People just love telling women what the *rules* are concerning their appearance. Tall? “You can’t wear that, it’ll be too short on you + it’ll make you look trashy”. That haircut? “Gross. Don’t do it or it’ll make you look *manly*”. Plus size? [Side note — can we all agree to do away with the term *plus size*. We are humans, not soft drink sizes at a fast food chain, your body is beautiful — regardless of size!]. “That’s disgusting, don’t even think about wearing that”.
With body shaming running rampant on the internet, one woman decided to take things into her own hands + show the world that enough is enough — it’s time to stop shaming each other.
A sophomore at Bowling Green State University, writer + editor for the Odyssey Online, Sara Petty joined CHAARG at the start of this year. Prior to joining CHAARG her relationship with fitness was mediocre: “I was like okay, I’ll just go bike for an hour + sit in the sauna + leave.”
After having a *bad* semester, which she defined as “eating a LOT + workout a LITTLE” ++ hearing how CHAARG had positivity transformed her friends + girls on BGSU’s campus, she realized that she wanted to take the next step in her health + fitness journey… so she joined CHAARG: “Now I work out so much harder, have done so many new [fitness activities] + have truly loved it.”
Sara’s favorite part of being #inCHAARG? “It surrounds me with girls who want nothing more than to see you succeed + love yourself. It is more than working out, it is changing your lifestyle with SO many girls to help you.”
This is Sara’s first semester in CHAARG ++ she dove into it head first by participating in the CHAARG Spring Break FitPlan. She shared that she’s learned SO much throughout the past five weeks [“most importantly, I learned how to use machines other than only the bike ; )”]… one of the most important things she learned:
“This body is mine, no matter what it looks like. Chubby with cellulite or toned with a six pack, this body is MINE. It is mine to love ++ to care for, but no matter what shape it’s in, it’s mine. So I better love it in all of its forms.”
“I weigh 219 lbs today. When I first bypassed 200, I was humiliated. I’d look at our football lineup ++ compare my weight to the guys on the team. I cried. I pitied myself. I never wanted anyone to know. At some point during the CHAARG Spring Break FitPlan, a man looked at my weight on the scale [I believe I was about 223]. A grown man laughed at my weight. ++ something crazy happened — I didn’t care. I pitied HIM, not me. Because finally I wasn’t sad. I was working so hard… too hard to let a low life bring me down. Something that would have crushed me before I started the FitPlan, I was able to brush off. That wasn’t me — that was CHAARG. I could not be more thankful if I tried.”

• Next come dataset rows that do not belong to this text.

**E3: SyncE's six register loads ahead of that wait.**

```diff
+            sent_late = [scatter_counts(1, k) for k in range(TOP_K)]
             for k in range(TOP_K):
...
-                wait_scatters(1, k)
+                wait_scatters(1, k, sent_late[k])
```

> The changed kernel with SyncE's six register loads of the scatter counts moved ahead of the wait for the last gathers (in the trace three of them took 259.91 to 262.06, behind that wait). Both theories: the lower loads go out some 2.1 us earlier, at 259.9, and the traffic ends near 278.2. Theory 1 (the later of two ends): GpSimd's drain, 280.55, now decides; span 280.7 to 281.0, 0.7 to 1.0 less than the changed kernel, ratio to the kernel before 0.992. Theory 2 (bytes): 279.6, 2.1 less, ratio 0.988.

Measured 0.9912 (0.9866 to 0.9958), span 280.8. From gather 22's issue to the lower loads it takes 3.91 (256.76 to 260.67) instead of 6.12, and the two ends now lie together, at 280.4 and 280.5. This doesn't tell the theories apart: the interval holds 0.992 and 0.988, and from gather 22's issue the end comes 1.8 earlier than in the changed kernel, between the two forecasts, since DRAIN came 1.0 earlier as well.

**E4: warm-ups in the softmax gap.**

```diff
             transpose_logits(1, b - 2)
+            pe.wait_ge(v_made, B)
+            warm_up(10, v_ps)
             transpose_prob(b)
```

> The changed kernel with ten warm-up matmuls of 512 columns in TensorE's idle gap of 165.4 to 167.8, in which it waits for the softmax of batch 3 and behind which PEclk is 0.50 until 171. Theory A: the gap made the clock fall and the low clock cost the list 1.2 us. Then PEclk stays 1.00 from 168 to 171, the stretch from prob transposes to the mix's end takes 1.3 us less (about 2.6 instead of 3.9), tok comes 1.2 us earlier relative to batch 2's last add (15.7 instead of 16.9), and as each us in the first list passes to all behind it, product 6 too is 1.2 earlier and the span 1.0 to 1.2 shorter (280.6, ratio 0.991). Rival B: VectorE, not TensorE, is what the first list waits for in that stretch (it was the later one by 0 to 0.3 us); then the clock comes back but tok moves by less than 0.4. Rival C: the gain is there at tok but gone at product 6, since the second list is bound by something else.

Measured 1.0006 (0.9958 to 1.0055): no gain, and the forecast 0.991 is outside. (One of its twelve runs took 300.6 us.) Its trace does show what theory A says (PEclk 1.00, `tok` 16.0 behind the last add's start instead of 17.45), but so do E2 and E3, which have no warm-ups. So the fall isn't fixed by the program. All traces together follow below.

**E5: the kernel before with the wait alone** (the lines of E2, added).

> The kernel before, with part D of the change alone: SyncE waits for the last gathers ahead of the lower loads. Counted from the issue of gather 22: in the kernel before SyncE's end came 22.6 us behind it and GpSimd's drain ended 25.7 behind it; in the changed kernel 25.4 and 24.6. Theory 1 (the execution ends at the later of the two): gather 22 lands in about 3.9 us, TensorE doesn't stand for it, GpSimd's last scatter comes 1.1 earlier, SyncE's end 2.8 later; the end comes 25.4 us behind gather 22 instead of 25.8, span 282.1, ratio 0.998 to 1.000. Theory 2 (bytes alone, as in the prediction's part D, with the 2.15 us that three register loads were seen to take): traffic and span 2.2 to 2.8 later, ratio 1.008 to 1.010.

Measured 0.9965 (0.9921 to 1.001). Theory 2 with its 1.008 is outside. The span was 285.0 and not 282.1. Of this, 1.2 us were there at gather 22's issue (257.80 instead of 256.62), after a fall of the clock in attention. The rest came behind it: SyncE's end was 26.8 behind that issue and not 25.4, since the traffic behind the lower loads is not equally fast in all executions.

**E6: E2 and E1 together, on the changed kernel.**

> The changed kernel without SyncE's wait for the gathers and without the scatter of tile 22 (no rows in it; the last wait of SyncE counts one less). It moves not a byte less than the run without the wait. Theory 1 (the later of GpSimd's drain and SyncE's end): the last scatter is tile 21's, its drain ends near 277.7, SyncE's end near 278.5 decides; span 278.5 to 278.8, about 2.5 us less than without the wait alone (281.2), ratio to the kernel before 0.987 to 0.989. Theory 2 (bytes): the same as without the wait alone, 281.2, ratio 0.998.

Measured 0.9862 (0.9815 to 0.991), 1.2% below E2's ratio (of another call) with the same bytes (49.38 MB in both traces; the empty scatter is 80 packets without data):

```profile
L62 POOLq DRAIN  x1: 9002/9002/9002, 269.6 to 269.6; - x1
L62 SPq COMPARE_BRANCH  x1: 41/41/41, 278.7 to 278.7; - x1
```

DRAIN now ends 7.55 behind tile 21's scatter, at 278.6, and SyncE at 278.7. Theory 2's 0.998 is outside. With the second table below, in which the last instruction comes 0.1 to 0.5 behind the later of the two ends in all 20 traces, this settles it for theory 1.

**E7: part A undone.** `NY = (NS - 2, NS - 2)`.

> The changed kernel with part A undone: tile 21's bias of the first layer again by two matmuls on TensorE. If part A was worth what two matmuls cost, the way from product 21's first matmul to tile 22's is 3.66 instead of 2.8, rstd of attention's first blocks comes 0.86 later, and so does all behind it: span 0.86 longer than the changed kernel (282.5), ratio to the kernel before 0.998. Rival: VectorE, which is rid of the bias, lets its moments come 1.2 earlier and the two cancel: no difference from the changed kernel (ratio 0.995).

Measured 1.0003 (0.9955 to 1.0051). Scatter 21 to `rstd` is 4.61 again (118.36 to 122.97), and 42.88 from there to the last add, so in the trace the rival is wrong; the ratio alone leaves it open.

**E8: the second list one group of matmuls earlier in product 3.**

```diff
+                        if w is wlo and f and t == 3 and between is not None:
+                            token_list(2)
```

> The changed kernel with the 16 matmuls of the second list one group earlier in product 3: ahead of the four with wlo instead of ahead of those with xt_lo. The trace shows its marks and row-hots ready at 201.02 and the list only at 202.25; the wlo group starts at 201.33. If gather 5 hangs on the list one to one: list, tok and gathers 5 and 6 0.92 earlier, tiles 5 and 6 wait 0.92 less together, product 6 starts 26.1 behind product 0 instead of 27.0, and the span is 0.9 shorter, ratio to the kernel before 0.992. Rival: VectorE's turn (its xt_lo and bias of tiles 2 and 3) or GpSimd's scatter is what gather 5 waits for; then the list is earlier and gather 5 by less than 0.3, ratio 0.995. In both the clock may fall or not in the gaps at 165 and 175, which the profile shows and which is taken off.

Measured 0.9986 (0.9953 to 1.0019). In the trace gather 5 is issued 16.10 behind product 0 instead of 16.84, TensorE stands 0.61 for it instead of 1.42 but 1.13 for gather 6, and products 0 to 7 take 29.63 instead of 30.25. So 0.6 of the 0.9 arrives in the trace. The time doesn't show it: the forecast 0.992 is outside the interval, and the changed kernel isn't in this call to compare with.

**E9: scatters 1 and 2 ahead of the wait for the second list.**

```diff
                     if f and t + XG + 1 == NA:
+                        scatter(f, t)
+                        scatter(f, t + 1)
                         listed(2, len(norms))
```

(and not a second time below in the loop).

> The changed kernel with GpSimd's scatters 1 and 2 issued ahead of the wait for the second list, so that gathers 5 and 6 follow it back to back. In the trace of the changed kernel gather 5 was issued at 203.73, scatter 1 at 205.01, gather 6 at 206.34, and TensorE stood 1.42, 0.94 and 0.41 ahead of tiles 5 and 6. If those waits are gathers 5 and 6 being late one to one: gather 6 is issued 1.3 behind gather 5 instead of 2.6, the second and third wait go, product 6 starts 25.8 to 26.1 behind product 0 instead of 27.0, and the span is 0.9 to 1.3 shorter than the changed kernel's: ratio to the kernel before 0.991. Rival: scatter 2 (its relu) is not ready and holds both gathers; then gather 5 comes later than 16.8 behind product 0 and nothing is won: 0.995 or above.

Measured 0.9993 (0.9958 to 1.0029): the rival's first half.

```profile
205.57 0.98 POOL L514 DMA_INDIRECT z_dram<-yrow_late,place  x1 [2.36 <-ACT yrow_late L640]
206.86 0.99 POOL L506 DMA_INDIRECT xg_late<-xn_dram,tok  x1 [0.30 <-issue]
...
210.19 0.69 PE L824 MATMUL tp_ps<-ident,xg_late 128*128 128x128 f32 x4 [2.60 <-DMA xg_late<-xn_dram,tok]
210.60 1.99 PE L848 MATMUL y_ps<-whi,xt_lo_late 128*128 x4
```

With so many girls standing by her side, Sara felt it was time she took things into her own hands. ++ what better place to stand up against body shaming than social media? Sara turned to Twitter + started to search words such as “200 pounds bikini” or “200 pounds crop top” to see what people had to say. Enraged by the tweets, she was inspired to challenge what she found — “It was actually on the last day of the CHAARG Spring Break FitPlan, I was down 8 lbs, I was feeling so confident, + I went for it. I knew I could subject myself to hate + body shaming, but I was hoping it would be inspirational to at least someone!” ++ with a dose of confidence, Sara tweeted the following:
The message she wanted women everywhere to know? “You can love your body + still actively work to change it. Your body is yours whether you’re at your biggest or smallest, so you have to love it in all of its forms. Regardless of if you’re in the gym trying to gain more muscle or lose 10lbs, you need to love yourself through it all.”
“You should love yourself in your *before* picture as much as you love yourself in your *after* picture.”
Crushing stereotypes + helping girls learn to love themselves is a typical day in the life of a CHAARG girl, but going viral because of it? Not so much. Sara opened up to us, “I’m a little bit overwhelmed, but so many girls have told me how I inspired them to wear clothes they wouldn’t have worn before, + so I am incredibly happy. I’ve gained a lot of followers on both Twitter + Instagram, so I’ve got a platform now + I intend to use my voice for good! Through this, I’ve learned that I have a voice worth listening to, so I will definitely use it for good, including challenging stereotypes… especially stereotypes about women’s body image!”